The third generated code concerns predicates, in case MinAgeFilter. Declared filter is wrapped with the implementation of abstract Predicate class as in below snippet:

class SpecificPredicate extends org.apache.spark.sql.catalyst.expressions.codegen.Predicate {
  private final Object[] references;
  private org.apache.spark.sql.Row argValue;

  public SpecificPredicate(Object[] references) {
    this.references = references;
  }

  public boolean eval(InternalRow i) {
    Object obj = ((Expression) references[0]).eval(null);
    org.apache.spark.api.java.function.FilterFunction value1 = 
      (org.apache.spark.api.java.function.FilterFunction) obj;
    boolean isNull = true;
    boolean value = false;
    if (!false) {
      org.apache.spark.sql.Row value2 = (org.apache.spark.sql.Row)i.get(0, null);
      argValue = value2;
      isNull = false;
      if (!isNull) {
        try {
          value = value1.call(argValue);
        } catch (Exception e) {
          org.apache.spark.unsafe.Platform.throwException(e);
        } 
      }
    }
    return !isNull && value;
  }
} 

Some similarities with safe projection ? First of all, the constructor takes once again an array of objects. Thanks to the same trick of debugging (discover them in Tips to discover internals of an Open Source framework internals - Apache Spark use case) we can see that reference array brings filter to apply (it can also be deduced from the cast inside eval(InternalRow)):

this = {org.apache.spark.sql.catalyst.expressions.GeneratedClass$SpecificPredicate@8237} 
 references = {java.lang.Object[1]@8241} 
  0 = {org.apache.spark.sql.catalyst.expressions.Literal@8245} "com.waitingforcode.sql.PlanDebug$MinAgeFilter@6c363318"
   value = {com.waitingforcode.sql.PlanDebug$MinAgeFilter@8236} 
   dataType = {org.apache.spark.sql.types.ObjectType@8247} "ObjectType(interface org.apache.spark.api.java.function.FilterFunction)"
   resolved = false
   canonicalized = null
   bitmap$0 = 0
   origin = {org.apache.spark.sql.catalyst.trees.Origin@8133} "Origin(None,None)"
   containsChild = null
   _hashCode = 0
   allChildren = null
   org.apache.spark.sql.catalyst.trees.TreeNode.bitmap$0 = 0

eval(InternalRow) is pretty trivial.
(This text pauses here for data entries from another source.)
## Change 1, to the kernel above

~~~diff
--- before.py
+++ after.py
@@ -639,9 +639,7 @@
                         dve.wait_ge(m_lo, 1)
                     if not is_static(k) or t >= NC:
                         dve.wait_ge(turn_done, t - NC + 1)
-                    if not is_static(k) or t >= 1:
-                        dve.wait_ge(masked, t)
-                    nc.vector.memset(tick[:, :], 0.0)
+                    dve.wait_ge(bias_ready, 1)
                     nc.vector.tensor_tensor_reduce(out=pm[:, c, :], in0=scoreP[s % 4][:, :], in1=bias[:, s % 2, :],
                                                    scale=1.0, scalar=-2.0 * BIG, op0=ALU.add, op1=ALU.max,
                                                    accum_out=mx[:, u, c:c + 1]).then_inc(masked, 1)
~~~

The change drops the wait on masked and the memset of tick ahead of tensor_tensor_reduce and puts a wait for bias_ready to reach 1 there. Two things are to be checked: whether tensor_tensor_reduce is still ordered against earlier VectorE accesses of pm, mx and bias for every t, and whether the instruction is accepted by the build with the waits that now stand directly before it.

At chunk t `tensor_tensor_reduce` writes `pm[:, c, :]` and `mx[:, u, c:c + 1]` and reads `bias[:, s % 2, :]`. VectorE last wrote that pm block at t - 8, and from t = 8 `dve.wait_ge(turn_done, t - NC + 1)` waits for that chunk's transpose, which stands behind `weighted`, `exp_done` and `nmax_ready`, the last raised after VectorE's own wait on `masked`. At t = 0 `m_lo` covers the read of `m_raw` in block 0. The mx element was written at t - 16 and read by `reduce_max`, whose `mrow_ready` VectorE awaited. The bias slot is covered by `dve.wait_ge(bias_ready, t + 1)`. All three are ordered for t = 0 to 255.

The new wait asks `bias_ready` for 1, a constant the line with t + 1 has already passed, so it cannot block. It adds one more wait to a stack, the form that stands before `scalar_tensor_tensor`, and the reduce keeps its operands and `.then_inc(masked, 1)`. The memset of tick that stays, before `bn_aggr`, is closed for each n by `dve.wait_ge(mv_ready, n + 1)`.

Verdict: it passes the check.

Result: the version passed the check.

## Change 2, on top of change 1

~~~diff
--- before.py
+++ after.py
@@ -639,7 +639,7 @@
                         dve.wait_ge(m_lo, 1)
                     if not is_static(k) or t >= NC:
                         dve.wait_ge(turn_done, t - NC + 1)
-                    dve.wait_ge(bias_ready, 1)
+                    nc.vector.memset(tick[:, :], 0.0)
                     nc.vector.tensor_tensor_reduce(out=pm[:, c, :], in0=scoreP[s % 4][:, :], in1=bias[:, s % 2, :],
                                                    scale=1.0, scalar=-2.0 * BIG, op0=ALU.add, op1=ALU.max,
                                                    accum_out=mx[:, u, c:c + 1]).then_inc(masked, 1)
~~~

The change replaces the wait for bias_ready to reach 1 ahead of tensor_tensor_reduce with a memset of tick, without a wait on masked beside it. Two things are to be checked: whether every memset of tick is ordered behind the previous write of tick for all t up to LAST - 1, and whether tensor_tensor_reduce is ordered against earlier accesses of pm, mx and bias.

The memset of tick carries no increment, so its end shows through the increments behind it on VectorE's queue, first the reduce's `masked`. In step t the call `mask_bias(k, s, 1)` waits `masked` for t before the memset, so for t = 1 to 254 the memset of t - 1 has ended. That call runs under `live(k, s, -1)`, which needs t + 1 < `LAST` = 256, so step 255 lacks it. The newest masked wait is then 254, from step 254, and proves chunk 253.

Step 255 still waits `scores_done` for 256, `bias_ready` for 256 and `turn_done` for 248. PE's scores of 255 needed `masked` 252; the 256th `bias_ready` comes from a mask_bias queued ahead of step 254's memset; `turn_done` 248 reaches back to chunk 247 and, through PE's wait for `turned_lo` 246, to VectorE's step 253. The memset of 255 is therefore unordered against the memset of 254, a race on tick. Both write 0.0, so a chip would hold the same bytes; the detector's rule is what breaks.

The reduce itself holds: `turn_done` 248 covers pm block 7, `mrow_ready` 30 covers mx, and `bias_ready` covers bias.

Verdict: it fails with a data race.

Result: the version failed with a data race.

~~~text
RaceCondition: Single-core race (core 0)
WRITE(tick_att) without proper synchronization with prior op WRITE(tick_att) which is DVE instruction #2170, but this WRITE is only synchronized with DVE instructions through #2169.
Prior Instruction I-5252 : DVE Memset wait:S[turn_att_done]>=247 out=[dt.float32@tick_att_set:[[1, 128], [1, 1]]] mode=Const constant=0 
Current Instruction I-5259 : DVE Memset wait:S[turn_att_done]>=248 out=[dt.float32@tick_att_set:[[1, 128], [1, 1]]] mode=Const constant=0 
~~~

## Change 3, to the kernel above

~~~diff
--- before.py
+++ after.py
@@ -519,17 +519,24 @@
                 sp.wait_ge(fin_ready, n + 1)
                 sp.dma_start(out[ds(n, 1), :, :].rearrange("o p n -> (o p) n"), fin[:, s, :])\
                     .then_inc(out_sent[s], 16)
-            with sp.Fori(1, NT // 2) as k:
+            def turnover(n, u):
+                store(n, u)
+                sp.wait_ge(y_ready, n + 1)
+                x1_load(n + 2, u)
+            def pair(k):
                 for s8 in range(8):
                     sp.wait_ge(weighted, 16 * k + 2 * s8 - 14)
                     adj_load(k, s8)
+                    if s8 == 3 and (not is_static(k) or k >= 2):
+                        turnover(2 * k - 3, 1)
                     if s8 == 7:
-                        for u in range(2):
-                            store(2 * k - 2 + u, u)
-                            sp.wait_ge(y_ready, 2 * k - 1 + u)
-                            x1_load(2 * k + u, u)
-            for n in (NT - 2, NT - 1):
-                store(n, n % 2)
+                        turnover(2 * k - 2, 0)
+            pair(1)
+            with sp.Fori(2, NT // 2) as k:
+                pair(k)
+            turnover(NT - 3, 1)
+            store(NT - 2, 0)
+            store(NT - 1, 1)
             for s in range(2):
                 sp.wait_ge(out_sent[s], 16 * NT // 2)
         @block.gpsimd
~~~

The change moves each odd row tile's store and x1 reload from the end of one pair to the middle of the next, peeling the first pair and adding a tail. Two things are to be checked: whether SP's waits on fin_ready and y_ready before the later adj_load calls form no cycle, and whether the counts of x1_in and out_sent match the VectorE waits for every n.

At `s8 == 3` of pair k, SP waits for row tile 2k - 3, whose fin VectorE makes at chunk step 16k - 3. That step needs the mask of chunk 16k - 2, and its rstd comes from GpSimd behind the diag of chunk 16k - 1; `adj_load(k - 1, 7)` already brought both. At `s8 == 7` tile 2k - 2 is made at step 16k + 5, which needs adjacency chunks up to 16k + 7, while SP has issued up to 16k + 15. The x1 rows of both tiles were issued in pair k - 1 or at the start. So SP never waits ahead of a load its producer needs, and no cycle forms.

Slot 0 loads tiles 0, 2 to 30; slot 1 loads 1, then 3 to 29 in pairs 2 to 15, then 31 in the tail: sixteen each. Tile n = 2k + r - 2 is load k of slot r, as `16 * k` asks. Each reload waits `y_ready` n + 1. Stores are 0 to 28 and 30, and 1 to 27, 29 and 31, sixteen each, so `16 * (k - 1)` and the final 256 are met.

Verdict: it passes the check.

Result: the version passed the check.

It starts by cast Object to FilterFunction. Such casted filter is further applied on passed row.

This post presents step by step, 3 projections generated by Spark SQL. The first part talks about unsafe projection working on UnsafeRow. The second part explains safe projection, adapted to deal with schema-defined row. The last part shows the case of filtering.